Malgré tous ces moyens mis en œuvre, Alain Le Vern aimerait comprendre le retard en matière scolaire : « Pourquoi sommes-nous à la traîne au niveau des résultats, alors que nous sommes la Région qui consent le plus d’efforts ? » s’interroge-t-il encore.

« Vingt-cinq
nouveaux trains »

Autre compétence régionale : les transports, un domaine dans lequel la Région insuffle de nouveaux moyens. Après la ligne Rouen-Dieppe, c’est au tour de Rouen-Elbeuf de se refaire une seconde jeunesse. Avec un trafic allant parfois jusqu’à 40 trains par jour, la Région espère augmenter de 25% sa clientèle.

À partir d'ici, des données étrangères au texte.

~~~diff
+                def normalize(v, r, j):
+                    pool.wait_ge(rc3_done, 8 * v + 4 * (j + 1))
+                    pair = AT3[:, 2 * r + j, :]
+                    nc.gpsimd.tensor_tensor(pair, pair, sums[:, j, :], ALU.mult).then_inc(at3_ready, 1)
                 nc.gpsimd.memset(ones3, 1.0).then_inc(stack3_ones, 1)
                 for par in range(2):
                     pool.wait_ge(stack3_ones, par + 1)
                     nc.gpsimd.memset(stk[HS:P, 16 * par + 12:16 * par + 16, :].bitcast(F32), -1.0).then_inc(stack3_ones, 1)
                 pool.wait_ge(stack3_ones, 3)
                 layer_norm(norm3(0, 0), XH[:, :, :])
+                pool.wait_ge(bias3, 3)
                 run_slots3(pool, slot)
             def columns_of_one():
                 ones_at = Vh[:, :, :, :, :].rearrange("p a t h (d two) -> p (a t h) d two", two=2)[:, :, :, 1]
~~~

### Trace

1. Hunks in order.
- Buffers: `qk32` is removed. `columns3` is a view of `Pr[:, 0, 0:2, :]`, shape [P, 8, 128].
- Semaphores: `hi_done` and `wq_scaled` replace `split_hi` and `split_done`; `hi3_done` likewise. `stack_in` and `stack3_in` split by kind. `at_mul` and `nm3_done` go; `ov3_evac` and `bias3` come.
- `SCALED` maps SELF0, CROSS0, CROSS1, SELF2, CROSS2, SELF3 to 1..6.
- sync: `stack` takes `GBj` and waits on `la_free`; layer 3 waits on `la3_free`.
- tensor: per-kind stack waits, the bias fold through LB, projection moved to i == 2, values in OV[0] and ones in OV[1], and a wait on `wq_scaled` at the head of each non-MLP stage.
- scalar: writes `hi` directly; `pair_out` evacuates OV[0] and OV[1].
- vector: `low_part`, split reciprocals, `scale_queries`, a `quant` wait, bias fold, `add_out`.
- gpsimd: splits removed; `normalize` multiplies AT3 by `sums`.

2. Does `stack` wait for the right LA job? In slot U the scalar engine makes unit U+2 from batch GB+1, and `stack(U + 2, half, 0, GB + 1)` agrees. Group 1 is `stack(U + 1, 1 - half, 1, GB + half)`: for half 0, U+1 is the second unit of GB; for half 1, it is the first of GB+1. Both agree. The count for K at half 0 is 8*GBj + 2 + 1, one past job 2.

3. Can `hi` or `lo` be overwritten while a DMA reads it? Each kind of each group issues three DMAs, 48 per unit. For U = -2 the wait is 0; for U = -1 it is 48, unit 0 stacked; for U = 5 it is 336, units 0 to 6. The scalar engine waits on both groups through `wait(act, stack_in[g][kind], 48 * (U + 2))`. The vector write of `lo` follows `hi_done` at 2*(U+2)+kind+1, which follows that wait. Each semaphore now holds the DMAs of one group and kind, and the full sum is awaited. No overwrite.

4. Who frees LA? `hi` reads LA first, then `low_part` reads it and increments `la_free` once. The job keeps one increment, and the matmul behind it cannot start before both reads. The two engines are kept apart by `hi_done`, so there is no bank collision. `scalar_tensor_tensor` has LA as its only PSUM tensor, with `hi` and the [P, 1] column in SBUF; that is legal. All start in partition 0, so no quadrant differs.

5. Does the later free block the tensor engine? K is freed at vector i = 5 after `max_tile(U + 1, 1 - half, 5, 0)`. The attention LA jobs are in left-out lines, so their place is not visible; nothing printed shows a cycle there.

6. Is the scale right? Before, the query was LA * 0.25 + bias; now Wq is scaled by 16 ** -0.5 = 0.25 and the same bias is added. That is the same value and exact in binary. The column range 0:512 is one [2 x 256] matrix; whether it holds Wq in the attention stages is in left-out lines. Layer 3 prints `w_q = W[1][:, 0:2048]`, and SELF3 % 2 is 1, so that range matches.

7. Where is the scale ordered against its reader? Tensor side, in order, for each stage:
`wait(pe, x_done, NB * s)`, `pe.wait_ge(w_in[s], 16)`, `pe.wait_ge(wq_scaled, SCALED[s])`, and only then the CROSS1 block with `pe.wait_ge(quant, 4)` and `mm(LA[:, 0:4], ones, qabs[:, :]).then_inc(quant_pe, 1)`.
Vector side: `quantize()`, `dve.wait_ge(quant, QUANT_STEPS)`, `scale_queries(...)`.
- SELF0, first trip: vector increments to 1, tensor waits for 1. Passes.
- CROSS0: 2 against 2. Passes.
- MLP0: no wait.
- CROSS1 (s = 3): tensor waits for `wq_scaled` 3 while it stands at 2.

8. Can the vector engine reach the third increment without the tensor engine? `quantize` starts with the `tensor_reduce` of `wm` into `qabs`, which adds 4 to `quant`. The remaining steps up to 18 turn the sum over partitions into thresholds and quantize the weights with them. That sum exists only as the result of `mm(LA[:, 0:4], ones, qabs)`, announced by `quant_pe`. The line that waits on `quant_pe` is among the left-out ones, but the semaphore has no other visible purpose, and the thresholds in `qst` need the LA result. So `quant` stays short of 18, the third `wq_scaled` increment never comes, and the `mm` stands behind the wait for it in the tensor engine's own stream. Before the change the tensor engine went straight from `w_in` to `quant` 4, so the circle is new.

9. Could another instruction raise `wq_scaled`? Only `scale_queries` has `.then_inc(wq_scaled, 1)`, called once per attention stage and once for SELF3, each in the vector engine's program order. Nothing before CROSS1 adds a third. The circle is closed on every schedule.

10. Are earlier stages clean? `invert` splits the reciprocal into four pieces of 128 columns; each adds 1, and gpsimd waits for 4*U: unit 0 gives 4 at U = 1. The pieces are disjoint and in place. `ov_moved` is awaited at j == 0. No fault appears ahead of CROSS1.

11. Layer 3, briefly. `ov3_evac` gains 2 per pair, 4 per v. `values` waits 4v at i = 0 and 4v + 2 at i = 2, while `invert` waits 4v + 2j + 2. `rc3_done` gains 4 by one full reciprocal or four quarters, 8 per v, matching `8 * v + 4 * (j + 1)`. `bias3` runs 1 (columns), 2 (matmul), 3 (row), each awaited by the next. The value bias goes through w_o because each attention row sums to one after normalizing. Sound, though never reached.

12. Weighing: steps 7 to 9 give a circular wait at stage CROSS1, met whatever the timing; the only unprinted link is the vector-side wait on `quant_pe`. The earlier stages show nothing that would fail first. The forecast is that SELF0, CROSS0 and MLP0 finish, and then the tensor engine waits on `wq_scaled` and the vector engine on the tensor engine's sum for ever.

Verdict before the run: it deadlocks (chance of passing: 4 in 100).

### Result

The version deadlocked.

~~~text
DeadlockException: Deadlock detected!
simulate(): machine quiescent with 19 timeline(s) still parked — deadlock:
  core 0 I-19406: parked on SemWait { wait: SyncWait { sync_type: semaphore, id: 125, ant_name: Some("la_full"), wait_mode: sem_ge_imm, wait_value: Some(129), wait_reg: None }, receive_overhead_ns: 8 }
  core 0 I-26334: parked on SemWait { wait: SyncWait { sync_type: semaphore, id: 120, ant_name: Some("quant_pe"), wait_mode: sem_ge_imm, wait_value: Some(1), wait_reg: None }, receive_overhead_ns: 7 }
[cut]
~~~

Pour l’année prochaine, s’il en a les moyens, l’allié des écologistes promet qu’il œuvrera sur la ligne Le Havre/Bréauté/Fécamp et Le Havre/Rouen.

Une étude est également en cours pour la ligne Gisors/Serqueux. De plus, le parc ferroviaire haut-normand va s’enrichir de 25 nouveaux trains. « Il est normal qu’à une amélioration d’horaire corresponde une amélioration du confort des voyageurs. » Pour favoriser le trafic ferroviaire, donc désengorger les routes, une nouvelle gamme tarifaire est mise au point.

Dans le cadre des contrats d’agglomération, la Région a prévu 50 millions d’euros pour accompagner Rouen, 17 pour Le Havre. Quant à Evreux, l’étude est en cours. « Il restera ensuite à avancer sur Dieppe et Vernon » ajoute Alain Le Vern.

Concernant les principales villes du département, la Région souhaite voir construire deux stades ainsi qu’un palais des sports à Rouen. « La Région ne mégotera pas son aide pour que ça se réalise ». Sur le plan économique, la priorité sera donnée à la définition de zones stratégiques d’activités et à l’aide régionale pour l’emploi. Voilà qui ressemble fortement à un programme pour les six ans à venir. Si les militants socialistes lui donnent sa bénédiction, dans les premiers jours d’octobre, le président transformera ces « vœux de rentrée » en programme électoral.